The Ti DLP is becoming a major force in maskless lithography. Even though it is an odd tool for this task, it has qualities that more than enough compensate for its drawbacks. To explain what I mean, let’s go back a little.
Maskless lithography refers to an approach where using a photomask becomes economically impractical. Why? Because the volume and value of the objects we produce don’t justify the high cost of creating a mask. It is also about making more than just one object. Typically, the volumes are more than just one and we expect minute write times, not hours. This has many implications that I will not cover such as, for example, how much time we can spend on the data preparation. This tech talk is about the optical side of things.

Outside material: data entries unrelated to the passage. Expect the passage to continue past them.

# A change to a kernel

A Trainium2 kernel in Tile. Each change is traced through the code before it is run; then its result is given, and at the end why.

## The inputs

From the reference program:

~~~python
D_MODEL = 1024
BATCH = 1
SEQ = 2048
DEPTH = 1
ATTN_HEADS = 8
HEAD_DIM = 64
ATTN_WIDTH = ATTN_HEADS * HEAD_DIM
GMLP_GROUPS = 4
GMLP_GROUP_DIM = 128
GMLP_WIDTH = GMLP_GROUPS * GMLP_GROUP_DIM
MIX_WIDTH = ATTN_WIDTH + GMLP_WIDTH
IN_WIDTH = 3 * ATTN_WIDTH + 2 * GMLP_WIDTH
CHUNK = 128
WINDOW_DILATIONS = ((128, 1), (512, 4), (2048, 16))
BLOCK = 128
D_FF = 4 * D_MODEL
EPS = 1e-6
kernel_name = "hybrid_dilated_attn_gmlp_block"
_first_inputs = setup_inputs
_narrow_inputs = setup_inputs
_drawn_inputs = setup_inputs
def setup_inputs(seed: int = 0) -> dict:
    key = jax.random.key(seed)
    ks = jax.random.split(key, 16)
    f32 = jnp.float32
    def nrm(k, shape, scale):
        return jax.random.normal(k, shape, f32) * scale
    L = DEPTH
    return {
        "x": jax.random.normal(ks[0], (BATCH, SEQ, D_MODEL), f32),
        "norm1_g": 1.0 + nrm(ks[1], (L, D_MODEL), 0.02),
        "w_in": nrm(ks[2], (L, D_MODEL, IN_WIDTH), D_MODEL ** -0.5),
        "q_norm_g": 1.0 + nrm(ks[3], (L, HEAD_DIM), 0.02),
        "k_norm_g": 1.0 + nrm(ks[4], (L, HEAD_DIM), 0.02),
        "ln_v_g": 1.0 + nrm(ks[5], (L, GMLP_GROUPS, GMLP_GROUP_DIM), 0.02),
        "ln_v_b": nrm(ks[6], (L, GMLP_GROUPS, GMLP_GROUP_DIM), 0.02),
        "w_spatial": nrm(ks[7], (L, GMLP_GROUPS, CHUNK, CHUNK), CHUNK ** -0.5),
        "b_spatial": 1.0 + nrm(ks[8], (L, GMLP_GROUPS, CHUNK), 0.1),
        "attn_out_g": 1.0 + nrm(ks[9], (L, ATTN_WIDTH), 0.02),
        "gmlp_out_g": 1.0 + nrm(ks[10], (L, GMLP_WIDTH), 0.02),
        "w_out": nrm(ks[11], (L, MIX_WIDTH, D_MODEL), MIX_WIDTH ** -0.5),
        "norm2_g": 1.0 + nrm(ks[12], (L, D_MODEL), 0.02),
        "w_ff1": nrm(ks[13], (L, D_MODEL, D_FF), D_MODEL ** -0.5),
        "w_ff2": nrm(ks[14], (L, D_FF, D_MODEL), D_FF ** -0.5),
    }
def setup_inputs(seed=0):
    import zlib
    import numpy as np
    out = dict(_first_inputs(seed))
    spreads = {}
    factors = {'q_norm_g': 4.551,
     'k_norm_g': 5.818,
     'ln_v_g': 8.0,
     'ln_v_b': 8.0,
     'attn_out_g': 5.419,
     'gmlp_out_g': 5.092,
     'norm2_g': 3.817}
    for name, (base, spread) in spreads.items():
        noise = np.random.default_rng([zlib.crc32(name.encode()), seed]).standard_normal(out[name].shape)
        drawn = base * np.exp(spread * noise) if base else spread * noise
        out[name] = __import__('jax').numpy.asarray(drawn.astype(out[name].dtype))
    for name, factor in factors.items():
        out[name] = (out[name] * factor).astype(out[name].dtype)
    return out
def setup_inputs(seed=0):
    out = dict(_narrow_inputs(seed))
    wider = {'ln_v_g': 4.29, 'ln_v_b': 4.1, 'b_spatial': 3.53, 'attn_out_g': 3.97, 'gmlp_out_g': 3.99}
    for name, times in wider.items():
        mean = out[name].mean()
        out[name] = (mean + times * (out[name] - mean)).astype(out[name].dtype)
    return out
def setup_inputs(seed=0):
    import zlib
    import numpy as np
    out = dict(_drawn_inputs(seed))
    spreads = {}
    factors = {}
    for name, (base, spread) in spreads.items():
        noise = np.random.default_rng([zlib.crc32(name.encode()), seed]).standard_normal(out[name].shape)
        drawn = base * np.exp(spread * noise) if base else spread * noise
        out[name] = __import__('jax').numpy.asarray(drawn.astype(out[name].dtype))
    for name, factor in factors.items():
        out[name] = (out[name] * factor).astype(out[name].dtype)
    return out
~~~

Even when we focus on optics only, there will be differences between maskless and a mask writer. Both do, superficially, the same thing, they write a pattern on a surface covered with a photo-sensitive material. The difference is that the mask-writer typically targets significantly higher image quality and the volume is one pattern per object, which we typically refer to as a photomask. We have time to adapt the data to the projection system and adapt the projection system to the data, although this is rarely, if ever, used. Available time is usually one to several hours while for the maskless application, it is one or several minutes. There is no time to adapt anything.
Every pattern generator requires an active optical element, and the choice is not only a matter of technology and practicality. However, no matter the choice, we can take for granted that the projected image using this element is much smaller than the size of the photo-sensitive surface we intend to expose with a pattern. Therefore, every pattern generator uses some sort of scanning.

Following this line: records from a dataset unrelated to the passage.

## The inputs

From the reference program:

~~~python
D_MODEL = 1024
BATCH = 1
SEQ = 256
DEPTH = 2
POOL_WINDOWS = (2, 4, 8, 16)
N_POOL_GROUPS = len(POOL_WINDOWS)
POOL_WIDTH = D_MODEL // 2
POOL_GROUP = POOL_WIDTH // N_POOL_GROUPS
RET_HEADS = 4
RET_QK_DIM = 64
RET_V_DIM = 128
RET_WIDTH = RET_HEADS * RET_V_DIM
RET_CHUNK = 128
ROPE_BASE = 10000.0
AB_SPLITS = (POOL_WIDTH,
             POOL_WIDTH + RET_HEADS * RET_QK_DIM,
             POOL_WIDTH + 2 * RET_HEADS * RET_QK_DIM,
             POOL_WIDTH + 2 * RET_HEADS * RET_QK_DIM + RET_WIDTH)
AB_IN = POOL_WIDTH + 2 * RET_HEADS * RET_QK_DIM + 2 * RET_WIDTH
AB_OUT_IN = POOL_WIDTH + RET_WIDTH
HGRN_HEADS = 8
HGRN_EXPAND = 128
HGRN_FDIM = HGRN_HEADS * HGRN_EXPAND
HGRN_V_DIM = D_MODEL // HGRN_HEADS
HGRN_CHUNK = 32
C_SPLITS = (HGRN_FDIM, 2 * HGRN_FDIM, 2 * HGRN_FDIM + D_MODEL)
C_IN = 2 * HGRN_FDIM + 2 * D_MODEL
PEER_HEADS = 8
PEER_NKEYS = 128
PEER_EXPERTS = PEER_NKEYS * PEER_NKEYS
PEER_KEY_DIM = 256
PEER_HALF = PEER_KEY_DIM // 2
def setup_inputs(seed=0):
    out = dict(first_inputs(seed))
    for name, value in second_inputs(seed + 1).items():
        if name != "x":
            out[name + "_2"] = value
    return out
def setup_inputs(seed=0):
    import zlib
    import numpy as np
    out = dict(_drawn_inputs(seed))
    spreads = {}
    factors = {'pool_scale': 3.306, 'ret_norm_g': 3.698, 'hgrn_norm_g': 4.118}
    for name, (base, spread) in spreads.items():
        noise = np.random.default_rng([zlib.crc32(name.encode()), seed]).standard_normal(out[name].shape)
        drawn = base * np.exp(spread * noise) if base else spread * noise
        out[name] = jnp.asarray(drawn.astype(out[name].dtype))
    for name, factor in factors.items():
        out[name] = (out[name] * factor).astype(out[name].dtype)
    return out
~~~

The choice of pattern generator also affects ultimate resolution. Scanning the workpiece with a spot of light, which we move with an acousto-optical deflector, results in incoherent image formation because we can only add intensity over time. If the modulator exposes a two-dimensional object, the imaging becomes coherent or partially coherent. We can now add or subtract amplitude, which limits resolution to a quarter of the wavelength. However, even if we use simpler modulators that don’t modulate the phase, resolutions below half of the wavelength are possible even without advanced illumination. I covered some details of this in an earlier tech-talk.
From a pure imaging theory point-of-view, the DLP is the strange kid on the block. Pattern generators need to create gray-scale images and the TI-DLP is a binary device. The light source is of prime importance for any imaging system. This is true -with interest- for a pattern generator. Texas Instruments designed the DLP for the arc lamp. We usually do not see this light source with SLMs because of etendue problems. For SLMs, the preferred light source is the excimer laser.
For someone like myself, who started out in the KrF – tilt-mirror camp, the DLP appeared to be a poor choice. It doesn’t have the same limit resolution since the implied gray-scaling method somewhat degrades the effects of partial coherence. However, all of that which seemed so important when optical mask writers were the rage, has gone by the way of the dodo bird two decades later.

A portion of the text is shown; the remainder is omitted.